Mark Lewis, Musée les Abattoirs, 2008, ©DR, Le Printemps de septembre - à Toulouse

Mark Lewis, Musée les Abattoirs, 2008, ©DR, Le Printemps de septembre - à Toulouse

Mark Lewis, Musée les Abattoirs, 2008, ©DR, Le Printemps de septembre - à Toulouse

Born in 1957 in Hamilton (Canada), he lives in London.

 

The Canadian artist Mark Lewis has been at work for some years on a re-treatment of film: like an anatomist, he dissects in his own films, often short pieces, the component parts, and reworks the emblematic figures of the tracking shot, the extra and the credits.

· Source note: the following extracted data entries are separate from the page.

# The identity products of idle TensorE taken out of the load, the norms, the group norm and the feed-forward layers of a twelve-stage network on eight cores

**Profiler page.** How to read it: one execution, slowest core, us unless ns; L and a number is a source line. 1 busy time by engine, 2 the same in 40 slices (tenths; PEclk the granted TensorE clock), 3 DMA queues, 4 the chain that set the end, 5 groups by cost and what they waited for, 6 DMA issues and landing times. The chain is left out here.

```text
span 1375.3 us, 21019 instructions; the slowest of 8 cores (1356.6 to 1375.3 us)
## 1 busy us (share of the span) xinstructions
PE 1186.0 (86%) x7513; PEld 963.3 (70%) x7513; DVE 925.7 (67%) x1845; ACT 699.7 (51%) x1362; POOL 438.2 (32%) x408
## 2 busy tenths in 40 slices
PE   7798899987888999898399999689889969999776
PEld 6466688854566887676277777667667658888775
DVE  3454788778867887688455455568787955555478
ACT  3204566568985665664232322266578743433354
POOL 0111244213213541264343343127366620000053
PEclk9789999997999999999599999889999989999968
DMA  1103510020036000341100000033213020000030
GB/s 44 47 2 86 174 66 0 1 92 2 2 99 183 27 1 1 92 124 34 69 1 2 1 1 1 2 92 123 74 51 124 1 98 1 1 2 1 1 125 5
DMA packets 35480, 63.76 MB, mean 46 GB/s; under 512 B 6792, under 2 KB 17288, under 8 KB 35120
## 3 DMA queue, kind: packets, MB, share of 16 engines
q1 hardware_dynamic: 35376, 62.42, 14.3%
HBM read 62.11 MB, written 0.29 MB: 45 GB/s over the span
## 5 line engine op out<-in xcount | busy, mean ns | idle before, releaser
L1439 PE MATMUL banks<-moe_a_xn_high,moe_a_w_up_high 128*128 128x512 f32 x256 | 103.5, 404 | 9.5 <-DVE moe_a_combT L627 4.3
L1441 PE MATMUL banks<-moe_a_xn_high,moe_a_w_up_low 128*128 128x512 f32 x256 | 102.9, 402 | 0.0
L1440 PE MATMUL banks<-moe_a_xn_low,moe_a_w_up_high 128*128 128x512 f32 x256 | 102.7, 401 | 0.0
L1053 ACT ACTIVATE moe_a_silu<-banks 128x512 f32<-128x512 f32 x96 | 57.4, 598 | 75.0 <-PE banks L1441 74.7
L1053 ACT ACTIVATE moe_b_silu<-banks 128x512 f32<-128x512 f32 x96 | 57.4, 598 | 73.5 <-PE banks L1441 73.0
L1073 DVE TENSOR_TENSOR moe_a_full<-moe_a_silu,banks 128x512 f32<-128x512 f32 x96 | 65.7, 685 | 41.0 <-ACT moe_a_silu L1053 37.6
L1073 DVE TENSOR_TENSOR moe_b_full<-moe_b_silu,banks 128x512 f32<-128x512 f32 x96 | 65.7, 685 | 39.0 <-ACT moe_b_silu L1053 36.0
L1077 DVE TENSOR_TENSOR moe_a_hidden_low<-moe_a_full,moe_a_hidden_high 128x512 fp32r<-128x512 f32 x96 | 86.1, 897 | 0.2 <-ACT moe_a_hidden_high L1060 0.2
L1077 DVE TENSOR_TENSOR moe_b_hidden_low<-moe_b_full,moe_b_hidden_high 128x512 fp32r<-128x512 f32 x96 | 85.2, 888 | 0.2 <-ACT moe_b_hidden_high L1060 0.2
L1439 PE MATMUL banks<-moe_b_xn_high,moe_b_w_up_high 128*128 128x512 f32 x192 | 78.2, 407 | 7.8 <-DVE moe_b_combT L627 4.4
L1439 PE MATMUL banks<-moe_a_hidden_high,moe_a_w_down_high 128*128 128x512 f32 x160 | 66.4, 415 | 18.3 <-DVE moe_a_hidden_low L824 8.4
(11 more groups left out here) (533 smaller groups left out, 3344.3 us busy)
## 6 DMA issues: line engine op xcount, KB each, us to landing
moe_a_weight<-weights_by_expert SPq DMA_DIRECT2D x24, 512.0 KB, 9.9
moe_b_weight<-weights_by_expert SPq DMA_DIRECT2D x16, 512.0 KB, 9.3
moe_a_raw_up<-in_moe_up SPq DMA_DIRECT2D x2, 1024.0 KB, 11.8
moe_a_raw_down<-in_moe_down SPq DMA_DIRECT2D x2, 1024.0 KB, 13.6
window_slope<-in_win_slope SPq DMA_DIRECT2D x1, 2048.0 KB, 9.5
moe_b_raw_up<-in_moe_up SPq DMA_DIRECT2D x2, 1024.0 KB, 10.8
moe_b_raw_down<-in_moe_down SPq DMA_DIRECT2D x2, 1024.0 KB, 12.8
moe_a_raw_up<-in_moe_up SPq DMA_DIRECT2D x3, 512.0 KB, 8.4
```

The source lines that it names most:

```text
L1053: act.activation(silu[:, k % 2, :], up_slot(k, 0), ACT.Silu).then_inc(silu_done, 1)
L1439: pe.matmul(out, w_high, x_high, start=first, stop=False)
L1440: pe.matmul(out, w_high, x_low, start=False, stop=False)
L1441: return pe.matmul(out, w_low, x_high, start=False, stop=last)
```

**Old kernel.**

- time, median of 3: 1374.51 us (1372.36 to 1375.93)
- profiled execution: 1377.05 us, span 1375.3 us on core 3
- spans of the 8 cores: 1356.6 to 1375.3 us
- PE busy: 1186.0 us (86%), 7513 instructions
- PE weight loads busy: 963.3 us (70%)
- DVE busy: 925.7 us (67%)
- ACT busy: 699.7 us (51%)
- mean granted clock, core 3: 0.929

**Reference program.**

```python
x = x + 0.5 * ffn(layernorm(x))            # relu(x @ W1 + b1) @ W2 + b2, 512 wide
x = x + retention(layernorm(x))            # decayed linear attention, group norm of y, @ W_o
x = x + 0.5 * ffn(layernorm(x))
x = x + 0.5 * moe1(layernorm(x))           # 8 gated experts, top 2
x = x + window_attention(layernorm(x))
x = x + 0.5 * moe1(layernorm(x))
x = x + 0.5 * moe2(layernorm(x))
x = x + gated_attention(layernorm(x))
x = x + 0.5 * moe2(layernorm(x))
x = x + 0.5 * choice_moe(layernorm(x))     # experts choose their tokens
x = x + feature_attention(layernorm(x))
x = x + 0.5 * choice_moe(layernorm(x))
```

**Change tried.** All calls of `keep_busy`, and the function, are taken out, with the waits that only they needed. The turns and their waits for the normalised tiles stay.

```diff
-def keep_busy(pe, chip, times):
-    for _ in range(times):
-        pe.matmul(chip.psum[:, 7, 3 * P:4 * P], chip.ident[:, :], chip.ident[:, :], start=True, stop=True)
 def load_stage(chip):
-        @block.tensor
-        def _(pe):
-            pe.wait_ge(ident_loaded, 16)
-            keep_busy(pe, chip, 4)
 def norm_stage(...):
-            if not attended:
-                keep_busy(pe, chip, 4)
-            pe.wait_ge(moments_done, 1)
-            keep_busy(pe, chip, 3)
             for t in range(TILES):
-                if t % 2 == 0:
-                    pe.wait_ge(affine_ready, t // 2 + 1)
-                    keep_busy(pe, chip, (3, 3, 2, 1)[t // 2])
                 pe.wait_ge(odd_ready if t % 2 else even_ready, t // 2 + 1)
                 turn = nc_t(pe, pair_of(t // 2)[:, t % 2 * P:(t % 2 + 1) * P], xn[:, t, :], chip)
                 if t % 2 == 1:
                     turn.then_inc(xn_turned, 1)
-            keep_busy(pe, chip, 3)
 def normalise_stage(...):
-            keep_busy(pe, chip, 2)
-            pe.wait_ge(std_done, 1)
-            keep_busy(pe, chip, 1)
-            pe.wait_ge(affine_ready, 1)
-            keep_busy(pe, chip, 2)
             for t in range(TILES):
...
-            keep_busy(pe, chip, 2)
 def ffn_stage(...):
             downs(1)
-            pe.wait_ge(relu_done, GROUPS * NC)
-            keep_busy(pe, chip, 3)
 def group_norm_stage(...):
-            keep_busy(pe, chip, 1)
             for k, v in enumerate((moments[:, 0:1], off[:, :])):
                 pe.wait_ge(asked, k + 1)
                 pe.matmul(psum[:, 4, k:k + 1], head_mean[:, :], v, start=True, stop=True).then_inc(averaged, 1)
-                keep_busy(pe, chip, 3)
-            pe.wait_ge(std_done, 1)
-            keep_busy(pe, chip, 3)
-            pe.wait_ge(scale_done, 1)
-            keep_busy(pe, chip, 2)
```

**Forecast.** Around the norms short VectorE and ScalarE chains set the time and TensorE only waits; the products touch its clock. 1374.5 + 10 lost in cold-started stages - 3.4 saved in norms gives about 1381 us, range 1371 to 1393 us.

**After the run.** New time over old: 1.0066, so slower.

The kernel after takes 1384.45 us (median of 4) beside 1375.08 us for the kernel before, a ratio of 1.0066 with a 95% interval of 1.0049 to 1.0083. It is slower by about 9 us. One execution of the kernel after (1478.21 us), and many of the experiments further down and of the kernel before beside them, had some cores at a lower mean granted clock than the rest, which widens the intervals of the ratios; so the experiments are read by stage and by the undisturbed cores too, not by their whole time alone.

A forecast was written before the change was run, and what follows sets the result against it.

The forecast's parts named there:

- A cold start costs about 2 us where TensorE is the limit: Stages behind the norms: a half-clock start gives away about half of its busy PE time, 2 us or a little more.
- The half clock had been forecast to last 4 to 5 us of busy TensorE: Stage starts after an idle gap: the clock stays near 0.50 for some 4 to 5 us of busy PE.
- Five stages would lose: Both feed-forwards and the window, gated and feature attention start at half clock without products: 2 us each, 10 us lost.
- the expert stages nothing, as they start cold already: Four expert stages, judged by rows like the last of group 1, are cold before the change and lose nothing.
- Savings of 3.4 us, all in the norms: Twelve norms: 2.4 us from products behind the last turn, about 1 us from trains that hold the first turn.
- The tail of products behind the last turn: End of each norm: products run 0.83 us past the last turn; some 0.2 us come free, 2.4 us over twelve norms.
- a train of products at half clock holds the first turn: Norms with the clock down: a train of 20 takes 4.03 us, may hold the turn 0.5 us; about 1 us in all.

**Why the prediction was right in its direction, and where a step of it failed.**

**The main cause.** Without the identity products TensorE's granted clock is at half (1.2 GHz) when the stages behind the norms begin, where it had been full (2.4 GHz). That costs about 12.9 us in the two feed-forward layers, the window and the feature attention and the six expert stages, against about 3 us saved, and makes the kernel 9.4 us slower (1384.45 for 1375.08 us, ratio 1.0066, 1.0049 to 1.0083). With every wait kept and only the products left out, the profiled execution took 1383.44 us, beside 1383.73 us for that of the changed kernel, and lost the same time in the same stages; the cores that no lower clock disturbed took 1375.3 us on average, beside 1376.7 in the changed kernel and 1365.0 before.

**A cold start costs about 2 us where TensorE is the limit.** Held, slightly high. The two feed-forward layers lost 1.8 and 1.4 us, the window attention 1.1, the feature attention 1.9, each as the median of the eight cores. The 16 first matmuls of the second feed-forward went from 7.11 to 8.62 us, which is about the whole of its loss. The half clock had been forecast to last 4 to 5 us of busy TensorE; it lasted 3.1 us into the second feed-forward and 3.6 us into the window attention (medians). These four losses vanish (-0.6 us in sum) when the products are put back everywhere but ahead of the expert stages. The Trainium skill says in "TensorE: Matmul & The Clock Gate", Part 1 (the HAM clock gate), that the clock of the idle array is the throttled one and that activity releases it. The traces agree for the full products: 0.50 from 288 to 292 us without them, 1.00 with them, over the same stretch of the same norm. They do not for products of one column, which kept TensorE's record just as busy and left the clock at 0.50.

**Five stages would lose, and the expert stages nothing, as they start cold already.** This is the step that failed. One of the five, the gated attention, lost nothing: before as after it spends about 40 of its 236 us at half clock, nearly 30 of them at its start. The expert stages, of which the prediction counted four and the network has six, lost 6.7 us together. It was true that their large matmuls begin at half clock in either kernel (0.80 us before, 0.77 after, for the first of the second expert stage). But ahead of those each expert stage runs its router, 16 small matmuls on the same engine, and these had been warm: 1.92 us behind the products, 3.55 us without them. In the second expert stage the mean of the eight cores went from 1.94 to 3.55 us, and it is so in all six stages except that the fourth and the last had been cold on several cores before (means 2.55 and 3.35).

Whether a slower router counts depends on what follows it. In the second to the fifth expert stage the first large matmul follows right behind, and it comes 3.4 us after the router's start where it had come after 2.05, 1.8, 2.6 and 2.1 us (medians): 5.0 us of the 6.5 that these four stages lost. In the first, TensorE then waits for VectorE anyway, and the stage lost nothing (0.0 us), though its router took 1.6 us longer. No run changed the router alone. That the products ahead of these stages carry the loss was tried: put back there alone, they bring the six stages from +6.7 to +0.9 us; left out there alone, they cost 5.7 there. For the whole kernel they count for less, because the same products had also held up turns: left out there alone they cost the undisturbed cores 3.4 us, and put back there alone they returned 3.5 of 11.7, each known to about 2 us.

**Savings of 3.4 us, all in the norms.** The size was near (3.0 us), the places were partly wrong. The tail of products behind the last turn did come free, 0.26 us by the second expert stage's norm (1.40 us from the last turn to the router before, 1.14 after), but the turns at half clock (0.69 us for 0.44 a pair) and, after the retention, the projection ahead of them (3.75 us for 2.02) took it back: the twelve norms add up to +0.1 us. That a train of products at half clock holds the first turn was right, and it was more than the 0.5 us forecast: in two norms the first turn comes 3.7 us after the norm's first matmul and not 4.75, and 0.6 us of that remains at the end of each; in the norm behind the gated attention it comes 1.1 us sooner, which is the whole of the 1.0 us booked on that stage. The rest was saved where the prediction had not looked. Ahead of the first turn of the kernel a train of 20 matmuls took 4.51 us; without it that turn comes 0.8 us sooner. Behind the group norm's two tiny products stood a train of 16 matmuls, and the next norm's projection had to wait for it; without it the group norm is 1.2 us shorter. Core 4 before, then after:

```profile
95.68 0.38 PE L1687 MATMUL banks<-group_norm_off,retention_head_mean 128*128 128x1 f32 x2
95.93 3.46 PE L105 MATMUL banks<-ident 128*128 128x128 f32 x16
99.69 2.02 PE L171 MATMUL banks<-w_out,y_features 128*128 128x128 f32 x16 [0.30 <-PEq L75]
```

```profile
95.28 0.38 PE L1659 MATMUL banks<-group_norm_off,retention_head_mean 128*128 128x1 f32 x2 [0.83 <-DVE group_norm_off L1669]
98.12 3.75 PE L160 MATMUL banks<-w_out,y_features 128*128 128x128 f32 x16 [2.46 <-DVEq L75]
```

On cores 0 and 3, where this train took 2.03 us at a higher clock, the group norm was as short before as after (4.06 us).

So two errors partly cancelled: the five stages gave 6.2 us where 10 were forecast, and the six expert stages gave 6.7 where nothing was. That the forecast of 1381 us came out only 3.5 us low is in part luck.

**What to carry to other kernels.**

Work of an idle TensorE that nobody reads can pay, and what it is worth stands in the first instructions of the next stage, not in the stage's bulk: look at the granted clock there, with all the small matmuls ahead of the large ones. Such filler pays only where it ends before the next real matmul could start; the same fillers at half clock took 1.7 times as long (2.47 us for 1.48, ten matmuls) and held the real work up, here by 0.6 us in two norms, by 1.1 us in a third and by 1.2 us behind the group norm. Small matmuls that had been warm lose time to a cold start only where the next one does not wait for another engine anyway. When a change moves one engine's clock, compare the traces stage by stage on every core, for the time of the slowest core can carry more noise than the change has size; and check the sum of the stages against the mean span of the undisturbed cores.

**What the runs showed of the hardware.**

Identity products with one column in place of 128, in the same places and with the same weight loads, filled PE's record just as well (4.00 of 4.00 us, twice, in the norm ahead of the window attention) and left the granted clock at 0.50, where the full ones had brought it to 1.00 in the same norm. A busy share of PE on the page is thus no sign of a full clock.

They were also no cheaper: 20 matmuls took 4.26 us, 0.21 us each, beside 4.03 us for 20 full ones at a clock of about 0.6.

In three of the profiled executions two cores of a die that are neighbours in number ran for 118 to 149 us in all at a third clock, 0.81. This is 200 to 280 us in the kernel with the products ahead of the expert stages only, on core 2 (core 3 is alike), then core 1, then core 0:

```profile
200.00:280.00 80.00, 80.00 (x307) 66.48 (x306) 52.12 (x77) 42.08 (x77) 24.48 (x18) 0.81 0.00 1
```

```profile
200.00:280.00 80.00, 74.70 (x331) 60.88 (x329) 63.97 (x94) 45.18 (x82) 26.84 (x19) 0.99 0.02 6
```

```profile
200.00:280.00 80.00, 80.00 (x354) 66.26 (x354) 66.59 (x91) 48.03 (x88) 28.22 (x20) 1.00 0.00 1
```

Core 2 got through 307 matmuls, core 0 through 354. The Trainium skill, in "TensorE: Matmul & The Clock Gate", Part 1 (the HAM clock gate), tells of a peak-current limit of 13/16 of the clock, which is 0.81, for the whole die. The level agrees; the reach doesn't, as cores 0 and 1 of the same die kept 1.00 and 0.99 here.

He thus offers the viewer an exercise in decoding, a strange experience of déjà vu, and thus puts back together again his own, exploded idea of a “permanent cinema”. 

 

Continuing his cinema in bits operation, the Canadian Mark Lewis will be screening a series of films, old and new: The Fight (2008), Prater Hauptallee (2008), Spadina Reverse Dolly, Zoom, Nude (2006), 122 Leadenhall Street (2007) and Bricklayers Arms (2008) a film coproduced by Le Jeu de Paume.


What does art enable you to do?

I'm not sure that art enables me to do anything outside its own logic and rules. And this, right now, means for me that I'm trying to introduce something of my daily relation to modern life into forms involving film and photography, the better to understand and appreciate both the image and my everyday life. I suppose, in a more general way, that we might say that according to Kant, the disinterested, objective character of art encourages us to stop, take time, and not reduce an encounter with art to economic ends. But people do so in any event, and they do it in their own way, and not at the request of the work of art. A work is appropriate to this kind of objective involvement or experience, but I don't think that this is produced. Perhaps a sign of quality for art would be that the viewer wants to stop. But then, when you think about it, it's really the doing of the viewer, and not the work of the piece.